Power Analysis in R (pwr Package)

library(pwr)

# Two-sample t-test
result <- pwr.t.test(d = 0.5, sig.level = 0.05, power = 0.80,
                     type = "two.sample", alternative = "two.sided")
cat("N per group:", ceiling(result$n), "\n")

# Correlation test
result <- pwr.r.test(r = 0.3, sig.level = 0.05, power = 0.80,
                     alternative = "two.sided")
cat("Total N:", ceiling(result$n), "\n")

# One-way ANOVA (4 groups)
result <- pwr.anova.test(k = 4, f = 0.25, sig.level = 0.05, power = 0.80)
cat("N per group:", ceiling(result$n), "\n")

# Chi-square test
result <- pwr.chisq.test(w = 0.3, df = 3, sig.level = 0.05, power = 0.80)
cat("Total N:", ceiling(result$N), "\n")

# Plot power curve
result <- pwr.t.test(d = 0.5, sig.level = 0.05, power = NULL,
                     n = seq(10, 200, by = 5))
plot(result)

Using G*Power (Desktop Application)

G*Power (gpower.hhu.de) is a free, widely-used GUI application for power analysis:

Select test family: t-tests, F-tests, chi-square, z-tests, exact tests
Select statistical test: e.g., "Means: Difference between two independent means (two groups)"
Select type of analysis: A priori (compute N), Post hoc (compute power), Sensitivity (compute detectable effect)
Input parameters: Effect size, alpha, power, allocation ratio
Calculate: Click "Calculate" to get the result
Plot: Use "X-Y plot for a range of values" to visualize power curves

Practical Recommendations

Choosing Effect Sizes

Do NOT blindly use Cohen's conventions.
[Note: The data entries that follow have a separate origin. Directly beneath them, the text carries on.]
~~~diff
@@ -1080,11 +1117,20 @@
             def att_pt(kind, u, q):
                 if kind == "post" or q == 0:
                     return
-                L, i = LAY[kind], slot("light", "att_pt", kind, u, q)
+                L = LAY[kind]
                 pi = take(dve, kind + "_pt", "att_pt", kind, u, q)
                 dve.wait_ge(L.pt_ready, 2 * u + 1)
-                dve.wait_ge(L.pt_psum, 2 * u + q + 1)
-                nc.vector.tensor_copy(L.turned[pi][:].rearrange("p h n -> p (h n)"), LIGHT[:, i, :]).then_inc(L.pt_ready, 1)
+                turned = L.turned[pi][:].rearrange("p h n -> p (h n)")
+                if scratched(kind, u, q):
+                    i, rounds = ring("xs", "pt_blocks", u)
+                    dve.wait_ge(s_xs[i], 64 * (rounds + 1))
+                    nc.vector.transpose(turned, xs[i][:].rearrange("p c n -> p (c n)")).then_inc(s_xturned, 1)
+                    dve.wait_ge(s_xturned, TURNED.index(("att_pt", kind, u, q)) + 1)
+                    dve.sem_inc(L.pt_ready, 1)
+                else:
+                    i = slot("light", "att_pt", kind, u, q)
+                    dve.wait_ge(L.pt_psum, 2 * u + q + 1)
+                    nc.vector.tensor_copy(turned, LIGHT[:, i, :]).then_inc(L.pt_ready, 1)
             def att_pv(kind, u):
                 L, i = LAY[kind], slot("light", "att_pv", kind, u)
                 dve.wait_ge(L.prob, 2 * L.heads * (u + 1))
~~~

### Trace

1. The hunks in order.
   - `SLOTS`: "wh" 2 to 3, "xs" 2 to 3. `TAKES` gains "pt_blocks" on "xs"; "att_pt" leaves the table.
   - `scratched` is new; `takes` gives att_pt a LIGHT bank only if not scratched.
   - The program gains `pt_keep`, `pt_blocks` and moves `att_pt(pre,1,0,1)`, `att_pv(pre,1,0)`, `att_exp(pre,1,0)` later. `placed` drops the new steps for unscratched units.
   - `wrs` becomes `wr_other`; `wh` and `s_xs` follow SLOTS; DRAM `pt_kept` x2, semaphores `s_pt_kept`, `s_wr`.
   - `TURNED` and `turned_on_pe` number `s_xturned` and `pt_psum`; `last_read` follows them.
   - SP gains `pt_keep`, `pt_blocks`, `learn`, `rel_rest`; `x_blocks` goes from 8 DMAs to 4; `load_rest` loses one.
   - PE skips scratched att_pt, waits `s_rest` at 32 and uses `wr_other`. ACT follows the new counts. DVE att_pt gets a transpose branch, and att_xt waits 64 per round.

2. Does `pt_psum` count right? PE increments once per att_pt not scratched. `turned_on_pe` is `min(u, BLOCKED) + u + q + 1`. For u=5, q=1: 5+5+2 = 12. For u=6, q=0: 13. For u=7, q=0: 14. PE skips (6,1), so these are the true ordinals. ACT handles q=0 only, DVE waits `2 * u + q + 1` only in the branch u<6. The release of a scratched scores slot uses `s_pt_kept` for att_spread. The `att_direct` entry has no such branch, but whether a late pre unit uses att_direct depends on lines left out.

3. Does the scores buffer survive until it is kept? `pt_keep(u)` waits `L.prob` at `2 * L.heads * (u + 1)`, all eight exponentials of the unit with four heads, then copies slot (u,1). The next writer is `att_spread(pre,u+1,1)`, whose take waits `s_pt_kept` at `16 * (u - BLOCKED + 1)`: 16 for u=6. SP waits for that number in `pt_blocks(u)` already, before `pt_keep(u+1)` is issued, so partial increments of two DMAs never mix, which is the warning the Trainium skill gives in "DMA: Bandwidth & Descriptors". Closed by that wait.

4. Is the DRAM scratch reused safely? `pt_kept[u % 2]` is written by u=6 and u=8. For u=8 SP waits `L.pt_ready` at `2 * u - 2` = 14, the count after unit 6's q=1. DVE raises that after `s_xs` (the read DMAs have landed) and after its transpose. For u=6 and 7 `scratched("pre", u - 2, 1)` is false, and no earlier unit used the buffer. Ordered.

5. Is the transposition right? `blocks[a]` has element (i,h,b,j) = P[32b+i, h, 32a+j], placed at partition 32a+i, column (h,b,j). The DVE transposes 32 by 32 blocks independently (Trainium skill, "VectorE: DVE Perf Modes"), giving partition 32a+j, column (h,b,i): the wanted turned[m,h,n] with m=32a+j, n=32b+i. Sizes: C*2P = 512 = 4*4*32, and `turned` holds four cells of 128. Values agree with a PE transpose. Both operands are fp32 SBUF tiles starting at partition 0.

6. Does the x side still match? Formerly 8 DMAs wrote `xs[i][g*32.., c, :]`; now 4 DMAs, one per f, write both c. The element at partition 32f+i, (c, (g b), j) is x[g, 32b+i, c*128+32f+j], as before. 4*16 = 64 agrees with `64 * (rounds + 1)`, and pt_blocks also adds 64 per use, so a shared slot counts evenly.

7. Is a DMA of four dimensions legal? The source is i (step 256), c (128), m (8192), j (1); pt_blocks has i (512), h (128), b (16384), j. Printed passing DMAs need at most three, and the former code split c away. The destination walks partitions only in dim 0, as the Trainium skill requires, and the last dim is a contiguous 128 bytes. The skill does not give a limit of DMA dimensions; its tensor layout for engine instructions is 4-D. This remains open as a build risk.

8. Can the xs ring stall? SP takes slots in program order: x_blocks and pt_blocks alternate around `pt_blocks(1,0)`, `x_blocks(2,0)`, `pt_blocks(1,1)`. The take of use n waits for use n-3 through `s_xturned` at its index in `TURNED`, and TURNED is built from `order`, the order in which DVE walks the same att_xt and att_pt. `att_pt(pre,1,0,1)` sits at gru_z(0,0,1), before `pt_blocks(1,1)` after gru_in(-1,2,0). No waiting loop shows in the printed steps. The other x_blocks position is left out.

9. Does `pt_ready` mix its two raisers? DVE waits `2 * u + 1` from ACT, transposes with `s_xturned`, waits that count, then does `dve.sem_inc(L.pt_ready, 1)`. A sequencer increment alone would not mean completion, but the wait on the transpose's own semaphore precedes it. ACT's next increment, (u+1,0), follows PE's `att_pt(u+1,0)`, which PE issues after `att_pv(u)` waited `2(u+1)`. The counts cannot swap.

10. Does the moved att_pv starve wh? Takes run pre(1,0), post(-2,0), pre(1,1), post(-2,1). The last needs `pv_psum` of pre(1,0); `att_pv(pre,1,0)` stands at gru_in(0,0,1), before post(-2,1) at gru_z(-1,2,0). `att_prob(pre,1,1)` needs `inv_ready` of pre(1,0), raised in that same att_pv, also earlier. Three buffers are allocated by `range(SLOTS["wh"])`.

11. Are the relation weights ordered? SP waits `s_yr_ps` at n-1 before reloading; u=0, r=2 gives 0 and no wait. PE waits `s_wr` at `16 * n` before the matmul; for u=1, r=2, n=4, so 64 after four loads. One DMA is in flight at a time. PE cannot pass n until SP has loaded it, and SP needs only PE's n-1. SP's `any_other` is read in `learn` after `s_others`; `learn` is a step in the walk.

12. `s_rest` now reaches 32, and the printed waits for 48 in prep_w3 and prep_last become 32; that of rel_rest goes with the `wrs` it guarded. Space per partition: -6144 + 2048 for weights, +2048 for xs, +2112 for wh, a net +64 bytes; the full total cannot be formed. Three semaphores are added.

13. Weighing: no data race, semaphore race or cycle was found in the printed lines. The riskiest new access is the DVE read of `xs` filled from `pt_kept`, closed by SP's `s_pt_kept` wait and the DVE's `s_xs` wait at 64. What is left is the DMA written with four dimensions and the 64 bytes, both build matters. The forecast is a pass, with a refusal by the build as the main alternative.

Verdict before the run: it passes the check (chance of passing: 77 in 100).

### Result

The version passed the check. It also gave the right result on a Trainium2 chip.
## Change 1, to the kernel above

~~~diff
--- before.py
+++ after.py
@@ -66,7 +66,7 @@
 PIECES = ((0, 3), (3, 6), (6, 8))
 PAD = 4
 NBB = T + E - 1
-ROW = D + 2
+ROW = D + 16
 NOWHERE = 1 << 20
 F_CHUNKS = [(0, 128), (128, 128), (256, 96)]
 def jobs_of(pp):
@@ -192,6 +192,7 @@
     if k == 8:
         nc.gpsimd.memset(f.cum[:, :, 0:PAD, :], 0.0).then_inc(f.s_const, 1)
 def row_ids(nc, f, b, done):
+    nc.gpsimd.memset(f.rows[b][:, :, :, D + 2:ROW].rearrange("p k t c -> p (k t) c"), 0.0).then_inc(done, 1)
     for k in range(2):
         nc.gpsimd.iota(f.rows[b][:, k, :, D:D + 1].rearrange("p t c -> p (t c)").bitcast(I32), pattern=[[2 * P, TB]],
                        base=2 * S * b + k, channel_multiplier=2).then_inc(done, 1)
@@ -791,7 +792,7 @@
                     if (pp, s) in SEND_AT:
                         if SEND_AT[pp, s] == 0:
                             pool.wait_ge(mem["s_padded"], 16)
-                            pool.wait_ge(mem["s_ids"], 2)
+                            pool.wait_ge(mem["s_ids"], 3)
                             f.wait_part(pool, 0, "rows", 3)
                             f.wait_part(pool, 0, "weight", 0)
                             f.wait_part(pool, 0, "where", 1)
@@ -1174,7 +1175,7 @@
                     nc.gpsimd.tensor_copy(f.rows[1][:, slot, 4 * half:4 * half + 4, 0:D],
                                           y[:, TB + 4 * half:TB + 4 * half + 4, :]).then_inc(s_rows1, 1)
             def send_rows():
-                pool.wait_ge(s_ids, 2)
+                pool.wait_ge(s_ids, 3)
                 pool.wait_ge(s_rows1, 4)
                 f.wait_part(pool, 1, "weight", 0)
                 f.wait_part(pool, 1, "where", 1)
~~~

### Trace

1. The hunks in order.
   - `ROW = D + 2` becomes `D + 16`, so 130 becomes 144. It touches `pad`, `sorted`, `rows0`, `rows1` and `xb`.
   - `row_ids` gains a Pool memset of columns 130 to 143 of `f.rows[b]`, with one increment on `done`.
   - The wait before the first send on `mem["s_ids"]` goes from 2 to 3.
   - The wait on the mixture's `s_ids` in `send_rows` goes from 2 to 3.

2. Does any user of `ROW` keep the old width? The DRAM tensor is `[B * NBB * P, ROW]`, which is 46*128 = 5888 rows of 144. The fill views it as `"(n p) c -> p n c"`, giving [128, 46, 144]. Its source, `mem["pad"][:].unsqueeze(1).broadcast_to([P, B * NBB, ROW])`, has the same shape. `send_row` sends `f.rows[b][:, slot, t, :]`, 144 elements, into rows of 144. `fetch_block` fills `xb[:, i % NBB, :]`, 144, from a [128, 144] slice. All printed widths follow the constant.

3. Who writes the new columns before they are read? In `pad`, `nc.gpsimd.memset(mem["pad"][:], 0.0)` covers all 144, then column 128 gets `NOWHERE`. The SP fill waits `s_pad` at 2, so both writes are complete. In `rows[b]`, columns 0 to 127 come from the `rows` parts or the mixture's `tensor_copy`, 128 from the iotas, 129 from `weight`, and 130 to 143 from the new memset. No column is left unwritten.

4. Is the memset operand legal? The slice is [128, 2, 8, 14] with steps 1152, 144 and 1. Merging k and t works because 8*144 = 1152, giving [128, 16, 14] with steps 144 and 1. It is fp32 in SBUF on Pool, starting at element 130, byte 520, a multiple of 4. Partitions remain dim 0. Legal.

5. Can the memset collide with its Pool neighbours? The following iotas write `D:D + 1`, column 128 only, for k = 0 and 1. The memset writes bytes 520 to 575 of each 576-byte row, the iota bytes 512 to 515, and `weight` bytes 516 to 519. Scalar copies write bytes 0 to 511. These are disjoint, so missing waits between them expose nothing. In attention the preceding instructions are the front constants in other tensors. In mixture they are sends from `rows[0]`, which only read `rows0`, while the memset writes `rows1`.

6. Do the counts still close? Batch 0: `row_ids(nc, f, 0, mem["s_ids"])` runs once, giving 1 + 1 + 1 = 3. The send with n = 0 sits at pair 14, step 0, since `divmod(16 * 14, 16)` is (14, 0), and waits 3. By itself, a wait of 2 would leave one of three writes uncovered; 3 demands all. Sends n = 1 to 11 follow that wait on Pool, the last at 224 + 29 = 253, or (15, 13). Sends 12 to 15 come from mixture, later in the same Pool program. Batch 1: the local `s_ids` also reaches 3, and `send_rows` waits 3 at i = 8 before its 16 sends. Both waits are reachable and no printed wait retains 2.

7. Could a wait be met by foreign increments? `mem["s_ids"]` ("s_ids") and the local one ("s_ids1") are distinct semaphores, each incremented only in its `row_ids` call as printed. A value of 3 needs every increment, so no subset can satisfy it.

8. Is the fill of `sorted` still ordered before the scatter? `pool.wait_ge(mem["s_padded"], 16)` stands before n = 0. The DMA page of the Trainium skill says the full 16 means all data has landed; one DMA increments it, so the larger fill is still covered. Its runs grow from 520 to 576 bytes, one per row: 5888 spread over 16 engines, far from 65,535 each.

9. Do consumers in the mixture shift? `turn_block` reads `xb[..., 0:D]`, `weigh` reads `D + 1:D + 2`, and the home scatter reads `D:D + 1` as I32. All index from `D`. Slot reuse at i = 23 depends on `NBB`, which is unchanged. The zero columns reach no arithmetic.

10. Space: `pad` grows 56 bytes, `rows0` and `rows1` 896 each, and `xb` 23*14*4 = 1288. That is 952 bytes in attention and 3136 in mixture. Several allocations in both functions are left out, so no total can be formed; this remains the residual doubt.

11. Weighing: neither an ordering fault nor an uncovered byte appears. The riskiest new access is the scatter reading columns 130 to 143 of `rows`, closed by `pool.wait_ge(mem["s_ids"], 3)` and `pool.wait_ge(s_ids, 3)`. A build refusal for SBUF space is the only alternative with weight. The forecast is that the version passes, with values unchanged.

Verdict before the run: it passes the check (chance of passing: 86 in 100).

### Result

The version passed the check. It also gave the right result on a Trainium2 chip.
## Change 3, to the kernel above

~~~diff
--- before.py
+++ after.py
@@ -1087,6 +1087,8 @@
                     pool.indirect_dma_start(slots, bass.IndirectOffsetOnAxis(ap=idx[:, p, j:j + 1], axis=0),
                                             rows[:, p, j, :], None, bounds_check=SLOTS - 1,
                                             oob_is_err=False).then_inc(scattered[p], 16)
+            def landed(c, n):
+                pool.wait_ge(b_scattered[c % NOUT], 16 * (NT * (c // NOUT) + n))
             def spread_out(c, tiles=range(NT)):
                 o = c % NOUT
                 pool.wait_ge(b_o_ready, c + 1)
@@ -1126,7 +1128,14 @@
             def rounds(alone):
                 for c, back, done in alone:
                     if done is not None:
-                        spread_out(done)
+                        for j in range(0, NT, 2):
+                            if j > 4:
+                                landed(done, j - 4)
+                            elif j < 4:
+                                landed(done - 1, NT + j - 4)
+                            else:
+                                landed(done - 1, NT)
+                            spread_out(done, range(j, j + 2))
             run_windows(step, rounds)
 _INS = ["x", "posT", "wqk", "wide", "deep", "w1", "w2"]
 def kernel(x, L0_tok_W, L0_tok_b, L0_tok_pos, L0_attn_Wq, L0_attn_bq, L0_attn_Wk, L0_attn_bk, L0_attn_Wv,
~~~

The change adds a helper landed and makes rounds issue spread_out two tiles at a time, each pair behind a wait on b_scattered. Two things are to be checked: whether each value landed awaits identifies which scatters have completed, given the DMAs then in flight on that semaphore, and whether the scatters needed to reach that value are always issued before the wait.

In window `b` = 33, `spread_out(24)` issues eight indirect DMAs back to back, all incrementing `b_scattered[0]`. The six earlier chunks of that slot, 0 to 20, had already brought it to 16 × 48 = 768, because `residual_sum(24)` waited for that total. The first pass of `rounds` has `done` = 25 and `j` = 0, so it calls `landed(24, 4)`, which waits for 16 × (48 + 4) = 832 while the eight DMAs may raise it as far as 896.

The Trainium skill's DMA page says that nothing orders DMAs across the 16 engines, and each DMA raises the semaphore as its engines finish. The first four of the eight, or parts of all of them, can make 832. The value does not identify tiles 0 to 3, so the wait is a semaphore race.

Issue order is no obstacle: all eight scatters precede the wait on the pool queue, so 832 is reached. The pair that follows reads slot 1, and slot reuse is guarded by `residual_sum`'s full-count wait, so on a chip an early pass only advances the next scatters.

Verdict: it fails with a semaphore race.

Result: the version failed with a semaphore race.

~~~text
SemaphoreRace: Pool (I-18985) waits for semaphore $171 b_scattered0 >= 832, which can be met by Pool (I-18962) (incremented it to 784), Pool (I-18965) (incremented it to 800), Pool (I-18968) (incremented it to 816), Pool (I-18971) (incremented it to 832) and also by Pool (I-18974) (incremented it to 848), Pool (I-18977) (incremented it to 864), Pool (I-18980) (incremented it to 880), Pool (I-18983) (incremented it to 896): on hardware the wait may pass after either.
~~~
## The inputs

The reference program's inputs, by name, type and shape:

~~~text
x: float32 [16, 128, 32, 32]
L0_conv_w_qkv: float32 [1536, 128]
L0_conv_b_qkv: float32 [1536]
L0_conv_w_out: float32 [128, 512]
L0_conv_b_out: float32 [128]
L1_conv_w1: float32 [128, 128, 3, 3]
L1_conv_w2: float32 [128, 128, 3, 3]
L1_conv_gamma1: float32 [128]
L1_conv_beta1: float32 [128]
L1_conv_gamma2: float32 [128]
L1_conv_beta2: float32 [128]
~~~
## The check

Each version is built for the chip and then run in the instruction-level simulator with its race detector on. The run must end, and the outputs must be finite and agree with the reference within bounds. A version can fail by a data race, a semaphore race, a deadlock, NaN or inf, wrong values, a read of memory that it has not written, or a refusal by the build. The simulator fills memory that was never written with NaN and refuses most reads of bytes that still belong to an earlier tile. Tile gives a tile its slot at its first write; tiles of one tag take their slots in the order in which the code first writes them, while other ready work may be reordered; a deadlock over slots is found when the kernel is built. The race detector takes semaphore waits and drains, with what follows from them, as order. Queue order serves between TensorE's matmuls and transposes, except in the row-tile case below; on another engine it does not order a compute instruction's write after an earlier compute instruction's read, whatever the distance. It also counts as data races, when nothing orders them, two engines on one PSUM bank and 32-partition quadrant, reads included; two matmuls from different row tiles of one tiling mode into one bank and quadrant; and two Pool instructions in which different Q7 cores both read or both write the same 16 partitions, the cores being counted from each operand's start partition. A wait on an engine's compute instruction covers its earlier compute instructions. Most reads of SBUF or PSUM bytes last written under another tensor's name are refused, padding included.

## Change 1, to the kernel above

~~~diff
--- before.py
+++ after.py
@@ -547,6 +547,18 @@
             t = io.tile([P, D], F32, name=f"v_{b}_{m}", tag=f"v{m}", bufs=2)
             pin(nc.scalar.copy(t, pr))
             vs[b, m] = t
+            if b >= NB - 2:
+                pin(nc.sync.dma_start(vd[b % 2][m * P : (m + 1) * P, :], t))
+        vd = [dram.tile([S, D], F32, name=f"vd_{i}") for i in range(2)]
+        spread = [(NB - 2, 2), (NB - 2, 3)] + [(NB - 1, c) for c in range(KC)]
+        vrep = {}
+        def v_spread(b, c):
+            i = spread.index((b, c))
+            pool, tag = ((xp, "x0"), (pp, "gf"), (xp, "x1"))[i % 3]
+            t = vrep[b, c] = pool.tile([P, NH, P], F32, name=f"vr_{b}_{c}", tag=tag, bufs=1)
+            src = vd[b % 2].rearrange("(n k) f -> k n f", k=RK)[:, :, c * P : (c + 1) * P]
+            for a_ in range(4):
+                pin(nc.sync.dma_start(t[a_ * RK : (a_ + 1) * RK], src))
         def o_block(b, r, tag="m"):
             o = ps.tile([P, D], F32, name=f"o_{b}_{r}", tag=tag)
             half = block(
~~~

Instead:

Literature review: Find effect sizes reported in similar studies
Pilot data: Run a small pilot study to estimate the effect
Smallest effect of interest (SESOI): What is the smallest effect that would be practically meaningful?
Meta-analyses: Use pooled effect sizes from meta-analyses in your area

Common Mistakes

Mistake	Problem	Solution
Post hoc power analysis	Circular and uninformative after data collection	Only do a priori power analysis
Using Cohen's "medium" by default	May be unrealistic for your field	Base on literature or SESOI
Ignoring attrition	Actual N may be lower than planned	Inflate N by 10-20% for expected dropout
Forgetting multiple comparisons	Bonferroni corrections reduce power	Adjust alpha for the number of tests
Not reporting power analysis	Reviewers cannot evaluate adequacy	Always report in Methods section

Reporting Template

A priori power analysis was conducted using [G*Power 3.1 / statsmodels / R pwr].
For a [test name] with an expected effect size of [d/r/f = X] (based on
[source: previous study / meta-analysis / pilot data]), alpha = .05, and
power = .80, the required sample size was [N per group / total N]. To account
for an estimated [X]% attrition rate, we recruited [final N] participants.